▸ Task to complete
Pull out from the material below all lines with "Timeline".

####

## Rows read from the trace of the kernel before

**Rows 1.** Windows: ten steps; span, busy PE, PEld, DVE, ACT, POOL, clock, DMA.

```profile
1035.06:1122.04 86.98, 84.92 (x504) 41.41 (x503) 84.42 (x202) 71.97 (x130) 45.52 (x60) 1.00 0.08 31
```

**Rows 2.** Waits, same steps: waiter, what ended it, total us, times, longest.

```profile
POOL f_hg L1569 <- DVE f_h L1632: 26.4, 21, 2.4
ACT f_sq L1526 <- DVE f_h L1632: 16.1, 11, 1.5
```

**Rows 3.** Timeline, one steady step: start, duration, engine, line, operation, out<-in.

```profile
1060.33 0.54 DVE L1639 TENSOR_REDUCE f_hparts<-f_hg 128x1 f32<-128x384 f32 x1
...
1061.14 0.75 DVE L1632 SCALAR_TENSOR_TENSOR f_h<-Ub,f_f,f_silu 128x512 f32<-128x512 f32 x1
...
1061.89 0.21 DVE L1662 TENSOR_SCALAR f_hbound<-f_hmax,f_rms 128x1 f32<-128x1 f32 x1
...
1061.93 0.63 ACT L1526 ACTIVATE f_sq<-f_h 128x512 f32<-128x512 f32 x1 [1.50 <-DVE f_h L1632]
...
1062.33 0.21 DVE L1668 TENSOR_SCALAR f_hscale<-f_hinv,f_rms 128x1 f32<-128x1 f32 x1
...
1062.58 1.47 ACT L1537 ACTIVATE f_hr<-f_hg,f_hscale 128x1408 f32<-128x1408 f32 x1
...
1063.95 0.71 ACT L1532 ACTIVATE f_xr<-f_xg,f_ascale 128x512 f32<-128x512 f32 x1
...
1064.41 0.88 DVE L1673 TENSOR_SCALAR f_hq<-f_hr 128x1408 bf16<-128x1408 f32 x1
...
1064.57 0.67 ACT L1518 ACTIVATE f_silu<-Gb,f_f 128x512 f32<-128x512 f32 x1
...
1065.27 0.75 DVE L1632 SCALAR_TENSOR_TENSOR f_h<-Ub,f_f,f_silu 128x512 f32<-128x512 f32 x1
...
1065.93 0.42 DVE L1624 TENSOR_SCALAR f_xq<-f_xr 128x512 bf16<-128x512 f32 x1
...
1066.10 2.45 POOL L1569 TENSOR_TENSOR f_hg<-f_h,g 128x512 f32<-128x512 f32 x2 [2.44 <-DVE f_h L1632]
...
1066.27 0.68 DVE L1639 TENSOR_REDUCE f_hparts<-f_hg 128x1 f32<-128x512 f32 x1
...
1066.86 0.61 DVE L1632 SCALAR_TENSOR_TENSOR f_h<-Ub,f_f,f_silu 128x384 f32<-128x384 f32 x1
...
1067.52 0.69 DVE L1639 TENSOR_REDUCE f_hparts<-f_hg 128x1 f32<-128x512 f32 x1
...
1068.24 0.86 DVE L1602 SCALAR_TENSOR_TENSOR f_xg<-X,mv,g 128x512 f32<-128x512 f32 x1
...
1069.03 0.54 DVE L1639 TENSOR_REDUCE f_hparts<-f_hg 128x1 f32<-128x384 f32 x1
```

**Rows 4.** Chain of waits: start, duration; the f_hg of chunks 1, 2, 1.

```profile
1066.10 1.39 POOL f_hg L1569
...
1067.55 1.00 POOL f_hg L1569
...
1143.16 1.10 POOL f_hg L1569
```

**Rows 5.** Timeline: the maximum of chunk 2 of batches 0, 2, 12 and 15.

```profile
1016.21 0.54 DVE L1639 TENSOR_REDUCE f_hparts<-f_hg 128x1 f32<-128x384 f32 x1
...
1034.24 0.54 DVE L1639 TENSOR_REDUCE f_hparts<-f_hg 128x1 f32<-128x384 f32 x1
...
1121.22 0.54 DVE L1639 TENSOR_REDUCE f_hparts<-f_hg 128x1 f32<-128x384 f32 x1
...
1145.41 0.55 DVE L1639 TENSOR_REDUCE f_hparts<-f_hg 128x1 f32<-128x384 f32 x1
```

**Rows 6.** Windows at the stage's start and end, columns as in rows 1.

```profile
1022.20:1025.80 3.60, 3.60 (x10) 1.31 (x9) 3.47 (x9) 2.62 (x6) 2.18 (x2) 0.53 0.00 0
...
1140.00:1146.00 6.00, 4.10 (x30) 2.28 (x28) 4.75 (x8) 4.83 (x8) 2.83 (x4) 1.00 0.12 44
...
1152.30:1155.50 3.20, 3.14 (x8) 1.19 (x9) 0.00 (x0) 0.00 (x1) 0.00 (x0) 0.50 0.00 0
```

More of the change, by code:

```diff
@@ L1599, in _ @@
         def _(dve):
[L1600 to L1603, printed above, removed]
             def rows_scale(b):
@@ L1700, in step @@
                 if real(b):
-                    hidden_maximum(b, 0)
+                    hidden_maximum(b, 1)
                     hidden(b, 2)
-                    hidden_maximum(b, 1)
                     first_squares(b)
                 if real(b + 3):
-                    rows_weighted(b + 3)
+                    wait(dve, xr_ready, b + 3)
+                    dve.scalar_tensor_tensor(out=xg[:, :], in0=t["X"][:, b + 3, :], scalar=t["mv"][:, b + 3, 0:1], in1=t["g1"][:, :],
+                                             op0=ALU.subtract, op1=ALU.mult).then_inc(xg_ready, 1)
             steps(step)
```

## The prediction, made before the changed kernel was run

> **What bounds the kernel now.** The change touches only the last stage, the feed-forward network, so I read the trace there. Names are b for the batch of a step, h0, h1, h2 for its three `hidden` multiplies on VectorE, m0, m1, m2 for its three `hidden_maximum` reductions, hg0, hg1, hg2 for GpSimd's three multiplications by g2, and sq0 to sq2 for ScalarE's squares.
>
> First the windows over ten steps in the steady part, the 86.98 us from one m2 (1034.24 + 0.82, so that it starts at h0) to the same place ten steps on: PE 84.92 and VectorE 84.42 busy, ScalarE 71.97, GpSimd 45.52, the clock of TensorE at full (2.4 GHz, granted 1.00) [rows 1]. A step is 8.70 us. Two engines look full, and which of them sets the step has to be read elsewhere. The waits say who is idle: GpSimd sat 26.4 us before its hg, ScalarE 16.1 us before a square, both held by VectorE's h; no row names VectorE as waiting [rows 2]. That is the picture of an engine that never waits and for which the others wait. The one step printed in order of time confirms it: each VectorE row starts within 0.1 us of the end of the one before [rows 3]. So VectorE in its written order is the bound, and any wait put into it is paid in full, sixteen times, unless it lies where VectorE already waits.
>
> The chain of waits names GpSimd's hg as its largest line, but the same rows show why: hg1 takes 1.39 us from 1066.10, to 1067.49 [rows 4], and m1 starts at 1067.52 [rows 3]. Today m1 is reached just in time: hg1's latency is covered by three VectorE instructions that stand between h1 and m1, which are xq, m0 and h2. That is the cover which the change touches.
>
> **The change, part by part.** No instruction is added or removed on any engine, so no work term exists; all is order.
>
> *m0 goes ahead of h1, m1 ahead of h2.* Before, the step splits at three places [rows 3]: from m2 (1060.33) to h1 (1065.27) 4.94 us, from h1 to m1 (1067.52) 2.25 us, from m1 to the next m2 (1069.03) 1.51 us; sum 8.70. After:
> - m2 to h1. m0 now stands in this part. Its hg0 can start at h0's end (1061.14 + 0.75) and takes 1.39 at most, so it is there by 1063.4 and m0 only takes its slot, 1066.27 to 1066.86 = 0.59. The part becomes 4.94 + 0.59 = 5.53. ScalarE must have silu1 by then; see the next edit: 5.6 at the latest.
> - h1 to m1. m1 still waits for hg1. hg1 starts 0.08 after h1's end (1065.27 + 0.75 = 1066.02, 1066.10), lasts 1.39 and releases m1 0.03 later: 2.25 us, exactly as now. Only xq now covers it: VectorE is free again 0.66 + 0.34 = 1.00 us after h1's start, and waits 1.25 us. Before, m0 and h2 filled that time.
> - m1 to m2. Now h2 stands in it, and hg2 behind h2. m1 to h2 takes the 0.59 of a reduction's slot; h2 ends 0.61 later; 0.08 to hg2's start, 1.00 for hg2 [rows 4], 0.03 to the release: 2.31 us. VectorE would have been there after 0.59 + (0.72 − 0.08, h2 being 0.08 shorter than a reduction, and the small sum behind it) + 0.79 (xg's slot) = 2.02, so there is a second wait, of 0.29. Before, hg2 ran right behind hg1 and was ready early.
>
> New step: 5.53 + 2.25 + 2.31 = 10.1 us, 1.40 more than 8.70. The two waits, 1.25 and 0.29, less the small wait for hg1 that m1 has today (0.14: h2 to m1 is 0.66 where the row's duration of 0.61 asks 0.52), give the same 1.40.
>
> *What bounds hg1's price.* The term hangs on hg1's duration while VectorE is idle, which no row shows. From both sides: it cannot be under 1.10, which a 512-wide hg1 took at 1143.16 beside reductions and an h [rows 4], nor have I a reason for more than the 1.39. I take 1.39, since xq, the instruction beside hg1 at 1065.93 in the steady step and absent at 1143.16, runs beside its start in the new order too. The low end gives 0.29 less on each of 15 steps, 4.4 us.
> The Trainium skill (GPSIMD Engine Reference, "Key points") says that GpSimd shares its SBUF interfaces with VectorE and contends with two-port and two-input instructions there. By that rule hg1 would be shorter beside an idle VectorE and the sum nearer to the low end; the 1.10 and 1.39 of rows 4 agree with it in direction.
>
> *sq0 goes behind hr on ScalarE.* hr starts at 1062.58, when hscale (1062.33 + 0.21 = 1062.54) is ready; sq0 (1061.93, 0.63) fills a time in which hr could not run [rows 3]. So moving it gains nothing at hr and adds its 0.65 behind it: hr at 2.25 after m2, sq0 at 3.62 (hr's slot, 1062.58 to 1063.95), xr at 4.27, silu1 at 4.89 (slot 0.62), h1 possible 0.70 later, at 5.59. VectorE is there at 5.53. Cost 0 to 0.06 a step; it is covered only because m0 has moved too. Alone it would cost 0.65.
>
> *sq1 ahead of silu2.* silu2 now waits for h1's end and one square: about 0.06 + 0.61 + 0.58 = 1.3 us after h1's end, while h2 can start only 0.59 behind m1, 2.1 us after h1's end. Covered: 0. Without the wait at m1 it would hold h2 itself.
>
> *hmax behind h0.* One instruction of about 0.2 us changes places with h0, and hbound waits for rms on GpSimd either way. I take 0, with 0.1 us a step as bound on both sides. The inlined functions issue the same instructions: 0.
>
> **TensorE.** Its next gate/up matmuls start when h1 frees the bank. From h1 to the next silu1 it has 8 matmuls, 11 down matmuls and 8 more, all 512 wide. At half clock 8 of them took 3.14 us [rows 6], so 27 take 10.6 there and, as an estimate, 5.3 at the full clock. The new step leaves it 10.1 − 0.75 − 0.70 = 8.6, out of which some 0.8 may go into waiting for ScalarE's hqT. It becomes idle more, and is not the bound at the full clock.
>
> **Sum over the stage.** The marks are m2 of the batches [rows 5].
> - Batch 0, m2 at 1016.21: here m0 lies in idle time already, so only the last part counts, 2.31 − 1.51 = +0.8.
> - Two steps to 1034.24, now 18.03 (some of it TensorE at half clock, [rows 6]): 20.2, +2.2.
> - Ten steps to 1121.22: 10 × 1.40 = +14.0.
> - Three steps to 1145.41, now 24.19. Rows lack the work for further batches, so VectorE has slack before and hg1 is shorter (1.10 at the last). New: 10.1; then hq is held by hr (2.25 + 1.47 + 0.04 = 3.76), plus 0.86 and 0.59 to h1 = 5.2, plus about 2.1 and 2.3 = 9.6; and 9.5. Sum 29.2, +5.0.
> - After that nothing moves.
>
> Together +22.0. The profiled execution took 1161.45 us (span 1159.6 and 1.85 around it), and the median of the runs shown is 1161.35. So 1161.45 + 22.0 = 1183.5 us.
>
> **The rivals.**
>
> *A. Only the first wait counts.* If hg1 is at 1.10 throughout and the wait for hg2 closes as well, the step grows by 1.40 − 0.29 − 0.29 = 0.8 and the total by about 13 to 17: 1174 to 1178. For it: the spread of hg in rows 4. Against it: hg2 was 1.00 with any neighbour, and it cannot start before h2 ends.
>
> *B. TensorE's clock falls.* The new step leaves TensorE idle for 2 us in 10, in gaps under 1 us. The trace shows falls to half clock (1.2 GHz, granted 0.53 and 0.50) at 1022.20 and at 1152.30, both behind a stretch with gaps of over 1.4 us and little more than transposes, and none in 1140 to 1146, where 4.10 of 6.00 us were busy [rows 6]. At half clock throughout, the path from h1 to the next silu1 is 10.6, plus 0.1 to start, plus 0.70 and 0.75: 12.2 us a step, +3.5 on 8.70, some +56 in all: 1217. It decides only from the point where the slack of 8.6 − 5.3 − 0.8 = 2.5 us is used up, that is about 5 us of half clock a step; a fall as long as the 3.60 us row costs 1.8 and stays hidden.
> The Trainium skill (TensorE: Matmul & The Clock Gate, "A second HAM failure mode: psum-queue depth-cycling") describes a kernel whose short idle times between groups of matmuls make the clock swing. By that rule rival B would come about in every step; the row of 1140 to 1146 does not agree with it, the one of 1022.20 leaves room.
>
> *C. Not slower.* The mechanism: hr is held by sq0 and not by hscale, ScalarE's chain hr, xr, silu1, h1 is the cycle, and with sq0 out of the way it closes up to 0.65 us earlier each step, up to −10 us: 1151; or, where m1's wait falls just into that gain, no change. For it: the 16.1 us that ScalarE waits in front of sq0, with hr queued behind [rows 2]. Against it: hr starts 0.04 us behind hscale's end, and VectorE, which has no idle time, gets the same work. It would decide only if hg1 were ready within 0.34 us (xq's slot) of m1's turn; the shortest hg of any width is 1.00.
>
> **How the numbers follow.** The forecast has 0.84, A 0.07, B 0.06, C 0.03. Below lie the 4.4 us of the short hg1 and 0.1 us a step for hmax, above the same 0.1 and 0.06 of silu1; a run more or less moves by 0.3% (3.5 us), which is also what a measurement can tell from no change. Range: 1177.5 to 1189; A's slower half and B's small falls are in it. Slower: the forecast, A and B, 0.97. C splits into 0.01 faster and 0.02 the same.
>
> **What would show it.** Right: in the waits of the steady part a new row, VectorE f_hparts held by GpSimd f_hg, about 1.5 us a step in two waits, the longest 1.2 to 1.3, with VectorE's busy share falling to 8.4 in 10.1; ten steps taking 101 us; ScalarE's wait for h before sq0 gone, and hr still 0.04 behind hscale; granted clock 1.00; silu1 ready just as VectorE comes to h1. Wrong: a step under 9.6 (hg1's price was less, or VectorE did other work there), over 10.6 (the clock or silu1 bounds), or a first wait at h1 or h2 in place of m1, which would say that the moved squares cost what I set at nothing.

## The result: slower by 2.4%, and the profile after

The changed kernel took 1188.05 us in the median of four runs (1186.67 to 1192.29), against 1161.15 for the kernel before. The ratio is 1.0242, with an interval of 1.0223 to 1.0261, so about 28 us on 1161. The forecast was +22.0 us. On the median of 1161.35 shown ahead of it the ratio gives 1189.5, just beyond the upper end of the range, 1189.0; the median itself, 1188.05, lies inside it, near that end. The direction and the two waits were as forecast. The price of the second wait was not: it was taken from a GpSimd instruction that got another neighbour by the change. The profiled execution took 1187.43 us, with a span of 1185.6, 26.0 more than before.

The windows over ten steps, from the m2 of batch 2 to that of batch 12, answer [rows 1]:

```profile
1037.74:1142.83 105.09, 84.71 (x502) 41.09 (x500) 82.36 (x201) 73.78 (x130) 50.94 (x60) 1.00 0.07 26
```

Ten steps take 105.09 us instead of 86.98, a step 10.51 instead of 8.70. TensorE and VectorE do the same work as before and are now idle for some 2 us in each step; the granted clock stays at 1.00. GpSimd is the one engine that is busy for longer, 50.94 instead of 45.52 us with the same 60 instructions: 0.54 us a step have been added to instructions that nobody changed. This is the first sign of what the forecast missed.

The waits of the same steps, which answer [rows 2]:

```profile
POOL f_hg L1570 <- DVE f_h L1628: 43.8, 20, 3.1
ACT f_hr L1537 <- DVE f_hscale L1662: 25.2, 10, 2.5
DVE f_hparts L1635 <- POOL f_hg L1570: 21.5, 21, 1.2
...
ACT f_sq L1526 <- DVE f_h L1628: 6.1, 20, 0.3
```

####

▸ Expected output
**Rows 3.** Timeline, one steady step: start, duration, engine, line, operation, out<-in.
**Rows 5.** Timeline: the maximum of chunk 2 of batches 0, 2, 12 and 15.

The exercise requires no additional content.